Les journalistes algériens se rassemblent pour honorer leurs collègues assassinés et demander la libération de M. Benchicou

La célébration de la journée mondiale de la liberté de la presse, mardi 3 mai, a été marquée par un vibrant rappel du très lourd tribut payé par les journalistes algériens lors de la guerre civile, alors que les autorités multiplient les pressions contre la profession et que Mohammed Benchicou, Directeur de publication du Matin, est injustement emprisonné depuis plus de dix mois.


« La journée mondiale pour la liberté de la presse est l’opportunité d’honorer le souvenir des journalistes assassinés pour avoir refuser le règne de la terreur et de l’intolérance » a déclaré Aidan White, Secrétaire Général de la FIJ. « Elle est aussi un appel à l’action et à la responsabilité politique, notamment là où les atteintes à la liberté d’expression sont les plus flagrantes ».


A 10 h 00 du matin, la fédération internationale des journalistes, représentée par Uli Remmel, membre du Comité exécutif de la FIJ, le Syndicat national des journalistes et la mère de l’un des journalistes assassinés, du quotidien Liberté, ont déposé une gerbe de fleurs au niveau de la Place de la liberté de la presse à Alger (rue Hassiba Benbouali), à la mémoire des 113 confrères tués par les islamistes armés durant ces dix dernières années.


Par la suite, un rassemblement très important a été organisé à l’intérieur de l’enceinte de la maison de la presse à Alger. Ce rassemblement, initié par le bureau de la fédération -internationale des journalistes et du syndicat national des journalistes, a eu un écho très favorable auprès des confrères et des représentants de la société civile. Une pléiade de personnalités a pu intervenir pour évoquer les difficultés rencontrées par les journalistes algériens.


Le secrétaire général du SNJ, M. Rabah Abdallah, a notamment pris la parole pour dénoncer le caractère arbitraire des poursuites judiciaires engagées contre les journalistes et la situation dramatique de la liberté d’expression en Algérie. Le représentant de la FIJ, M. Ulli Remmel a assuré les collègues algériens de la solidarité des journalistes du monde entier.
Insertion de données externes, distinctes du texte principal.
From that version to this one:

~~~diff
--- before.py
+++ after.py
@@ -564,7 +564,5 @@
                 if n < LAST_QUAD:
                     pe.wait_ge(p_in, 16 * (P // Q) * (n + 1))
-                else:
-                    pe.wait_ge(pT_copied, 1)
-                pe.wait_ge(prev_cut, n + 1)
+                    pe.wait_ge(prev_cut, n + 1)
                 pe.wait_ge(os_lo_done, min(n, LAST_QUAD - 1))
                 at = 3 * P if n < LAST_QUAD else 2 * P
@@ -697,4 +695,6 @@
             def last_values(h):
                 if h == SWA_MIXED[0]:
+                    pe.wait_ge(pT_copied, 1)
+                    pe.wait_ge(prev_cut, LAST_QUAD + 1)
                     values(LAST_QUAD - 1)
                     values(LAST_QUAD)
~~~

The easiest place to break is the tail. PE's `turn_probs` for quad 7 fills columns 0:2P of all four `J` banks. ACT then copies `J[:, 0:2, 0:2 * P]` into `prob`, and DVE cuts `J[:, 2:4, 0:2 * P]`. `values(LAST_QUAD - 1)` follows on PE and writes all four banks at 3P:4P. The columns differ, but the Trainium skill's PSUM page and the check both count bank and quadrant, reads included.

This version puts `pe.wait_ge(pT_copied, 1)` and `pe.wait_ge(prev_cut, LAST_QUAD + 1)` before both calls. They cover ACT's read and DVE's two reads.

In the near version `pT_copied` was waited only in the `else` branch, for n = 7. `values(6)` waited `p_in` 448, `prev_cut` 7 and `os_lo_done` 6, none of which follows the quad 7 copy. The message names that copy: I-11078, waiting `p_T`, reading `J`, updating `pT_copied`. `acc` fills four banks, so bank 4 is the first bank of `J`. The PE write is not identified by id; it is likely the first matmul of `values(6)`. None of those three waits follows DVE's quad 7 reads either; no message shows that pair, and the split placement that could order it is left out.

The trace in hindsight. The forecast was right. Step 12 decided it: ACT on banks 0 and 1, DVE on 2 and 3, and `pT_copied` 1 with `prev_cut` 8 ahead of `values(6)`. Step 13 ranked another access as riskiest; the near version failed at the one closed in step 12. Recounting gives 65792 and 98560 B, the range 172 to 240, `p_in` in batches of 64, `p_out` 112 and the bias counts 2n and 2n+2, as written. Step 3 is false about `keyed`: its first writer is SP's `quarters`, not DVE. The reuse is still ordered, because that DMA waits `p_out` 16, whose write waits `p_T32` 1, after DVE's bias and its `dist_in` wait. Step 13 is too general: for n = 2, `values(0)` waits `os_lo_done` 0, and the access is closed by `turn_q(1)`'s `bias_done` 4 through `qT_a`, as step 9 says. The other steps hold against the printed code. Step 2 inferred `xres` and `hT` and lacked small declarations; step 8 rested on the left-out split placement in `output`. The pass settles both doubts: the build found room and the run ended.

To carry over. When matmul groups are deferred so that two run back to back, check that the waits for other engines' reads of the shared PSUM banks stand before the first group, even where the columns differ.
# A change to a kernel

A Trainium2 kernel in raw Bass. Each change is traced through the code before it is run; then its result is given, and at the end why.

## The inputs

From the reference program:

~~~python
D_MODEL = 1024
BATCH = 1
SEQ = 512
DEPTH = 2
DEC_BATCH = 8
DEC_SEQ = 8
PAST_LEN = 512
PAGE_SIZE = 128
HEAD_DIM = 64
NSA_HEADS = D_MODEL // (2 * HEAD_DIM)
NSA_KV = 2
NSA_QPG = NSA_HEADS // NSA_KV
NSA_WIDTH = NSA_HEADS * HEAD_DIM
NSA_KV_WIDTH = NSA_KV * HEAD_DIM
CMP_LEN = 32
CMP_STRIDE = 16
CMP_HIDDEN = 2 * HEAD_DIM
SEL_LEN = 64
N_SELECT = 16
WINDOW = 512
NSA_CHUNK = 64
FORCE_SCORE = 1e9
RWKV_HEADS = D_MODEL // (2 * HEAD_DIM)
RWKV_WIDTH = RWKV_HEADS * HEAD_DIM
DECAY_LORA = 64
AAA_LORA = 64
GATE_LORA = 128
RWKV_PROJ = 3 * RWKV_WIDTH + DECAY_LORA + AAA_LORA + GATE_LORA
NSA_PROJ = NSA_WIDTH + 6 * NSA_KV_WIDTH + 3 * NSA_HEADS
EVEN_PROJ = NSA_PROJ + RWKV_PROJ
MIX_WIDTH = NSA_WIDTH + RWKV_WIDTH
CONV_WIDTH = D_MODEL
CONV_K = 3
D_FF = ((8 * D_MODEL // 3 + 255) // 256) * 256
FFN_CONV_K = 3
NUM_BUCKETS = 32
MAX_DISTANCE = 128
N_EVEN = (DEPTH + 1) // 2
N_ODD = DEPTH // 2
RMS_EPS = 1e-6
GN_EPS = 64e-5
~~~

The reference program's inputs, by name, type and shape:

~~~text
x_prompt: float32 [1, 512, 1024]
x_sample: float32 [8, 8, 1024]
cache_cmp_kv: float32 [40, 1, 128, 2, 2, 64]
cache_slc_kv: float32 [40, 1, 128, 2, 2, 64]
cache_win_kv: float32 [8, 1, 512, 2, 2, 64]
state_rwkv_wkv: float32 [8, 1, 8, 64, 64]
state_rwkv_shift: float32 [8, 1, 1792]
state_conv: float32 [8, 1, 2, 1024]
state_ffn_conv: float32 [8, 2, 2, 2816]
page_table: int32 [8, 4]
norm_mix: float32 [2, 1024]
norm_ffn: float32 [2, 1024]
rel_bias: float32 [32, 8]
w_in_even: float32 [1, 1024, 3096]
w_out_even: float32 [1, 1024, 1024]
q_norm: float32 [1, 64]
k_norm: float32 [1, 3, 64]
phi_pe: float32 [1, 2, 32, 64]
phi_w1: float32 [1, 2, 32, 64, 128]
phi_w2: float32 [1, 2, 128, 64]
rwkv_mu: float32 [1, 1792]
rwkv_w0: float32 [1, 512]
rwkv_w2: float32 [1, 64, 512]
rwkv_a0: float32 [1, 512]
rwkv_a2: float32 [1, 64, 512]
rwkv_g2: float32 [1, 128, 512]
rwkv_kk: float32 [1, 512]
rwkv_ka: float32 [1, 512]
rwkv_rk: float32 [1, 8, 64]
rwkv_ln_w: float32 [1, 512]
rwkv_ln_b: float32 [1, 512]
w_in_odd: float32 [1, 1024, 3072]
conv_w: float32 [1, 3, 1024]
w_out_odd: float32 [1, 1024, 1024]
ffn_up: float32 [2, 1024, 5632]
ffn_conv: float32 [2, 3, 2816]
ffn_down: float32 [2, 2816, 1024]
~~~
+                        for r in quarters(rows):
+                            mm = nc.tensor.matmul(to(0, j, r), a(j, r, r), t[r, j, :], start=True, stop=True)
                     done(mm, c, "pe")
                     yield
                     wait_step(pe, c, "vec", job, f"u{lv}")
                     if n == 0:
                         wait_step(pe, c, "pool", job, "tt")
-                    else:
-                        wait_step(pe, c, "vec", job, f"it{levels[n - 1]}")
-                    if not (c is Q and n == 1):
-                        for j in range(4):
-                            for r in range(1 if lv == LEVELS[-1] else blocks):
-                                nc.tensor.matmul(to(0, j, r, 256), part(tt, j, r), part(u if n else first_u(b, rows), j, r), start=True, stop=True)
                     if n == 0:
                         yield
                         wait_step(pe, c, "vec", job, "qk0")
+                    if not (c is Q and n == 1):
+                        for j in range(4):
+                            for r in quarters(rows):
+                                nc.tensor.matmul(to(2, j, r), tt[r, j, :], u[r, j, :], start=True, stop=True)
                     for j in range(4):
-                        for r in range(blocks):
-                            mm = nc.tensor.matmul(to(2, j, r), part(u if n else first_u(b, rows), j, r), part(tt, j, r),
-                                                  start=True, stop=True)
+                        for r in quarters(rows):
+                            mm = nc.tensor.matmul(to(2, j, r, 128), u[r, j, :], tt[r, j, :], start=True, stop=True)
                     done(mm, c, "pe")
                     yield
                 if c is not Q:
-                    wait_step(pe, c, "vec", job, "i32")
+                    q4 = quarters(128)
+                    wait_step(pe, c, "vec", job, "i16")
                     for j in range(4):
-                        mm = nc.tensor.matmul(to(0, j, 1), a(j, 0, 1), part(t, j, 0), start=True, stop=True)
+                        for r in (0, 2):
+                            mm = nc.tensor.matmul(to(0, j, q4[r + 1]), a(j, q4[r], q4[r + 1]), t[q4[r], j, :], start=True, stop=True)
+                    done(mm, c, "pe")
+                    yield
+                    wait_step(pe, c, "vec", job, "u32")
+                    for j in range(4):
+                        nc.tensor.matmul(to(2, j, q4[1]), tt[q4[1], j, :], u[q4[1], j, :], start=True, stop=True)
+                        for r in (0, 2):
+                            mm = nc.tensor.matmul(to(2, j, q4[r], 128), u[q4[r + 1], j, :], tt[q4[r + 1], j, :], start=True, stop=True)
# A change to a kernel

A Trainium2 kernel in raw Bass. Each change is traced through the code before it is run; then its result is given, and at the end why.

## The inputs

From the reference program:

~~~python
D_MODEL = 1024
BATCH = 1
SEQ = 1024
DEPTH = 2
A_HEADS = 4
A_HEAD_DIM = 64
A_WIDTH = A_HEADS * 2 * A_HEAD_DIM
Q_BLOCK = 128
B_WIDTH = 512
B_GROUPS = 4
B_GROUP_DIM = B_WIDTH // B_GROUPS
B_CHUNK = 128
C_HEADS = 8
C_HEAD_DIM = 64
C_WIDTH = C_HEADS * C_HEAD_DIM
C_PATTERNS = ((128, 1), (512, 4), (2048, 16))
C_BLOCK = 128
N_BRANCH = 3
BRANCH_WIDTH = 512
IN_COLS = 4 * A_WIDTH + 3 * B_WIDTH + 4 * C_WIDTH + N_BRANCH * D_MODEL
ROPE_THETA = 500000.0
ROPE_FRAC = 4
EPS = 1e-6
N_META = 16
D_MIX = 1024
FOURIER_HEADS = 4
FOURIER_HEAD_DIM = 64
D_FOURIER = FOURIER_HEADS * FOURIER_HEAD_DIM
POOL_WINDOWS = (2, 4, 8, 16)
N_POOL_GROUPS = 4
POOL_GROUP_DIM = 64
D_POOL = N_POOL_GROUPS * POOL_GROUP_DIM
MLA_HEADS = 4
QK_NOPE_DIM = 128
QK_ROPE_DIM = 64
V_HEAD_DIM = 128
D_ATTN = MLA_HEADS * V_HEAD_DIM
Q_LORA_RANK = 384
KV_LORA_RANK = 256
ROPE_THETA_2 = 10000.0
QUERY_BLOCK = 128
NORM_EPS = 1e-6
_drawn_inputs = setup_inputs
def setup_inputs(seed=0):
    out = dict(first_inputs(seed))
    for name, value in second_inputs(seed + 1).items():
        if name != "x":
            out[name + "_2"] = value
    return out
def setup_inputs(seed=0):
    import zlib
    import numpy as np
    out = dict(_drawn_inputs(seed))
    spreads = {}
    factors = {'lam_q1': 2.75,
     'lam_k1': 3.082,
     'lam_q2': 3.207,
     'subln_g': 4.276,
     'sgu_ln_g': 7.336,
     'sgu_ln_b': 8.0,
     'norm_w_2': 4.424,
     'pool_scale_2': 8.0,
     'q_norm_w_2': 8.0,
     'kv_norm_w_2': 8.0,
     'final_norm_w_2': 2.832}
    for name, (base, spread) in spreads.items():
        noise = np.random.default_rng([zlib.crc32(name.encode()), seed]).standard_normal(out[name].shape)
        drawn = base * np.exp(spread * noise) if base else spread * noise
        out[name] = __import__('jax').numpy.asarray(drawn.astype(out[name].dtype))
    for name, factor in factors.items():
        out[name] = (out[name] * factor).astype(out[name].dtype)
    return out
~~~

Il a rappelé les objectifs du centre de la FIJ à Alger, relancé récemment pour appuyer le combat des journalistes pour le respect de leurs droits socioprofessionnels et de leur liberté d’expression.


« La libération de Mohammed Benchicou, injustement incarcéré depuis plus de dix mois à la prison d’El Harrach, est une exigence immédiate pour les autorités algériennes » a déclaré Uli Remmel. « Elle représente une étape absolument essentielle pour la démocratie en Algérie, mais aussi un test de crédibilité à l’échelle internationale pour le gouvernement algérien ».


M. Remmel a également évoqué les problèmes socioprofessionnels auxquels sont confrontés les journalistes algériens. « Après 15 ans d’expérience, il est temps que le journaliste en Algérie puisse bénéficier d’un statut et d’une convention collective qui lui garantisse ses droit et son évolution dans la profession » a-t-il déclaré.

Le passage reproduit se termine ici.